SOURCE MATERIAL:
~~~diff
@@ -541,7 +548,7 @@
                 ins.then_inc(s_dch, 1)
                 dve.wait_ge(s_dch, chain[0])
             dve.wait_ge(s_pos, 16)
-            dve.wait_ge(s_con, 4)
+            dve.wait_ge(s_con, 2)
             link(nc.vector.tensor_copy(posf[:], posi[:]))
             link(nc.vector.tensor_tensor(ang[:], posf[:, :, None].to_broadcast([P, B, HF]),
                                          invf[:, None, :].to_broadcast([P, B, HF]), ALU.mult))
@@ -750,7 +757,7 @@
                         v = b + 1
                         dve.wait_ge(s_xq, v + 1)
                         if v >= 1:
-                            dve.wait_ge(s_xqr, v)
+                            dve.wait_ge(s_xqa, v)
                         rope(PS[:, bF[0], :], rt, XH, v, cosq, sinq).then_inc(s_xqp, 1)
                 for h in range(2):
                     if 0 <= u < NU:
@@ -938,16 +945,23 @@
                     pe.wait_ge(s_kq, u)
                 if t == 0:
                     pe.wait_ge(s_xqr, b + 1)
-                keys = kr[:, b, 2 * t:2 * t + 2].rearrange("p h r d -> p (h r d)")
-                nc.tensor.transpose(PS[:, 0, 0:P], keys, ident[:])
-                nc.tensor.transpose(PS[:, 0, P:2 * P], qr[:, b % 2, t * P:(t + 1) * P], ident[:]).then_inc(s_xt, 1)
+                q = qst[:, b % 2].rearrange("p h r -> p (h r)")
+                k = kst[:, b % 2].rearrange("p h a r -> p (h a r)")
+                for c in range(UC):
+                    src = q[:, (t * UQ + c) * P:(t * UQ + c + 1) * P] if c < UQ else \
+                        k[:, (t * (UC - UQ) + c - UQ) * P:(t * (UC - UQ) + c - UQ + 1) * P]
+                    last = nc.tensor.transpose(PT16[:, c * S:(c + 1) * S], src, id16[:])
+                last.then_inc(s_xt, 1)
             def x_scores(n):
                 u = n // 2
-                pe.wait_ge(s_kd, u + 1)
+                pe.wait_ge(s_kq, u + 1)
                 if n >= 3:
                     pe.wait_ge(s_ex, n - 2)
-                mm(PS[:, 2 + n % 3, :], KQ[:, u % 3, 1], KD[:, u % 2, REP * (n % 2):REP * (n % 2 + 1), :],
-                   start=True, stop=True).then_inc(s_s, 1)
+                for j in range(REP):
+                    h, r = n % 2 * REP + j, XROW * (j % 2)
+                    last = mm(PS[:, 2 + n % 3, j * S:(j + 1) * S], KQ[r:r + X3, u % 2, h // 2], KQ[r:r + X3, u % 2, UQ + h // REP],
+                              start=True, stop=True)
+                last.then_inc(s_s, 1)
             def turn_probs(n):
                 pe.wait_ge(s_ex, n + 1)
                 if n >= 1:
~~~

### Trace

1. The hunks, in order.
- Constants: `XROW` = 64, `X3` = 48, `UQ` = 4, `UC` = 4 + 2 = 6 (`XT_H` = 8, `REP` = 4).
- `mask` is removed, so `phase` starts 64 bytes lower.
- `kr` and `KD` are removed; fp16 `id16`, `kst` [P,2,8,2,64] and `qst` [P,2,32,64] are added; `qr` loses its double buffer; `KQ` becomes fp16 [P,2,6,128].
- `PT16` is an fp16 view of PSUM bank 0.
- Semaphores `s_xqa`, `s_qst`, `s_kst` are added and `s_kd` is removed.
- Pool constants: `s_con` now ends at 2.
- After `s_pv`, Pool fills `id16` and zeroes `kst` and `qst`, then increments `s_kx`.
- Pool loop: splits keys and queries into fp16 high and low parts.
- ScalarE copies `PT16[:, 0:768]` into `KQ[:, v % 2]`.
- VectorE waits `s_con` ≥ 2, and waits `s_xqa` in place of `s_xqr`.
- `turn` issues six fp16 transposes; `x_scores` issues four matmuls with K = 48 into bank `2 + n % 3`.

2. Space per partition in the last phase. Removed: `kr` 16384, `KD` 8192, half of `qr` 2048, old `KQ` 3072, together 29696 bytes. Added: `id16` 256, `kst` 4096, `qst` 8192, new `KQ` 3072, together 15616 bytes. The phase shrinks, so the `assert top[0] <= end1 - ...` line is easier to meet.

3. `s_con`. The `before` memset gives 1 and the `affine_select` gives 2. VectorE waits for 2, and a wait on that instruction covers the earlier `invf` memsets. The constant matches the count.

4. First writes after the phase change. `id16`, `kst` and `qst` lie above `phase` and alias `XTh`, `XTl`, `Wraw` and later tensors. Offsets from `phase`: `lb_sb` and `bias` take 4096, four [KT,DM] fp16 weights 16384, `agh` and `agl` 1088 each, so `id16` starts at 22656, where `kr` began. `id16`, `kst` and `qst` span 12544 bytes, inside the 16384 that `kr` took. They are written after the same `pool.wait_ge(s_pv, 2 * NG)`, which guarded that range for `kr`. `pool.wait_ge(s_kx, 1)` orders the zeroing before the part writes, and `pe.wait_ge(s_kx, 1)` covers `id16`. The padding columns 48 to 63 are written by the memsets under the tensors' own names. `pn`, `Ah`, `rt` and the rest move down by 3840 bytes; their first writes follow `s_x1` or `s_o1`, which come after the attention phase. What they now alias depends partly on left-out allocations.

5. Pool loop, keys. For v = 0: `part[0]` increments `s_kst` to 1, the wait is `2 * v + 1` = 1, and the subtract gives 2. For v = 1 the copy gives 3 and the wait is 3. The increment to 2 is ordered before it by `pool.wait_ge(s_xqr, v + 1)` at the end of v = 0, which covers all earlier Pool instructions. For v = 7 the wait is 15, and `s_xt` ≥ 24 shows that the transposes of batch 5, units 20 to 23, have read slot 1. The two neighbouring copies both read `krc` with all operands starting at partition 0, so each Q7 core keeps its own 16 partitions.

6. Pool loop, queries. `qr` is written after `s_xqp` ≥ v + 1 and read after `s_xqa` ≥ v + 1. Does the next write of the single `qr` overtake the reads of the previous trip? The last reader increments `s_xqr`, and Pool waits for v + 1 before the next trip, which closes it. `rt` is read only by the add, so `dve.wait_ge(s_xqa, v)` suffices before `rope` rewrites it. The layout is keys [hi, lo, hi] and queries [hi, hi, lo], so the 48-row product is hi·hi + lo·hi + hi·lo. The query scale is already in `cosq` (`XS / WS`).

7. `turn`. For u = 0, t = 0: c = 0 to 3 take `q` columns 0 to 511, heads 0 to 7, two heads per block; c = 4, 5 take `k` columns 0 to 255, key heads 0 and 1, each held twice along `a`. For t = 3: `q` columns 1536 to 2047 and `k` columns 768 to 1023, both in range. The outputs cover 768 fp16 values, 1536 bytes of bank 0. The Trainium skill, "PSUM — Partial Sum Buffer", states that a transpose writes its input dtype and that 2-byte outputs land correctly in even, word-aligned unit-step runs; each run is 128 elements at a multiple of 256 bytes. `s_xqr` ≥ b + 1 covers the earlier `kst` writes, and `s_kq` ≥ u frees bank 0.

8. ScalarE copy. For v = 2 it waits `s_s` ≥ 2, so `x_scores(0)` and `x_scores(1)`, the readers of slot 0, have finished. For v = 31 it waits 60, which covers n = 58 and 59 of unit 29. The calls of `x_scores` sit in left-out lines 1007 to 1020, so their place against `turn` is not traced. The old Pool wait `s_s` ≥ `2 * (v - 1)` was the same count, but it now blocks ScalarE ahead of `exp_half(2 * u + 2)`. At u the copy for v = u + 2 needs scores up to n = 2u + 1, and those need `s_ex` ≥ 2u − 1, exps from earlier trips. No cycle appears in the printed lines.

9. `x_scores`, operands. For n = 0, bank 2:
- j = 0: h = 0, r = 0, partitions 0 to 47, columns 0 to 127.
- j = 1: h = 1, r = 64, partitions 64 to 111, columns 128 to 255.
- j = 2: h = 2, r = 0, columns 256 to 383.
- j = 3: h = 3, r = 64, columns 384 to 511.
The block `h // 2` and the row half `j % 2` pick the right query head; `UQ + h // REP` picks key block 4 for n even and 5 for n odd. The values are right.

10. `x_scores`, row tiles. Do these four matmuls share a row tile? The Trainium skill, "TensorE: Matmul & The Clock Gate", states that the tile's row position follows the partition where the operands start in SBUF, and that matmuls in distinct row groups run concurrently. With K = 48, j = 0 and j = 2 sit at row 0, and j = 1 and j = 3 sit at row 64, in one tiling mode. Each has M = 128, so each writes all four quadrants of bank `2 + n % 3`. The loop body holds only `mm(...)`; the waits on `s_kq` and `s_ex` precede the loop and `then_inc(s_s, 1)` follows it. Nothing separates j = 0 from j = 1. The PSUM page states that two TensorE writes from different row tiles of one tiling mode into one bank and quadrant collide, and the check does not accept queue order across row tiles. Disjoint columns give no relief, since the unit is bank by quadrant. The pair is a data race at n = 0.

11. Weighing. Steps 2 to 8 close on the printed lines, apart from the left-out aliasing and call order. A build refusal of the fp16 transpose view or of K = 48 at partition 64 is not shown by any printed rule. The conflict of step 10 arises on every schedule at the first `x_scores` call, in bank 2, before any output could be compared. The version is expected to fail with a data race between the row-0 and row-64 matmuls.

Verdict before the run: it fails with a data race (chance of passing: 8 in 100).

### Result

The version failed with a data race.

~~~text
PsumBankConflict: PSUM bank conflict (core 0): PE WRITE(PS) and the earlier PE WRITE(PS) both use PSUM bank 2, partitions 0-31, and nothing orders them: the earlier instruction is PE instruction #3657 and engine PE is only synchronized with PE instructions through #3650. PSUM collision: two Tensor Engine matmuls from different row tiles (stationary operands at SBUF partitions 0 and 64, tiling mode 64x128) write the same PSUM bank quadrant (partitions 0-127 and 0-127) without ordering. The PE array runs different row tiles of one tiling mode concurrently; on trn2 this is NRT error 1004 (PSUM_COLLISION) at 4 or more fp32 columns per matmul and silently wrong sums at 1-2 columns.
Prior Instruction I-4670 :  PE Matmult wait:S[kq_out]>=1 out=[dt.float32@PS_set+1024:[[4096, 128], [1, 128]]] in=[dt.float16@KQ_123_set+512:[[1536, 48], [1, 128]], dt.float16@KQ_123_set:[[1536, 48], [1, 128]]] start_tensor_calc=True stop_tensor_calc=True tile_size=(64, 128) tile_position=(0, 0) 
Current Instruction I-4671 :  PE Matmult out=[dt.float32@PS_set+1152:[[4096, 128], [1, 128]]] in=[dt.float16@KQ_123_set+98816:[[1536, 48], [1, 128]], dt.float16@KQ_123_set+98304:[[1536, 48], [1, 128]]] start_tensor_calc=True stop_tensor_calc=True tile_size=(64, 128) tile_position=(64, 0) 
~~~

EXERCISE REQUIREMENTS:
Among the records above, how many lines carry the string "version"? Reply with the number alone.

FINISHED TASK:
2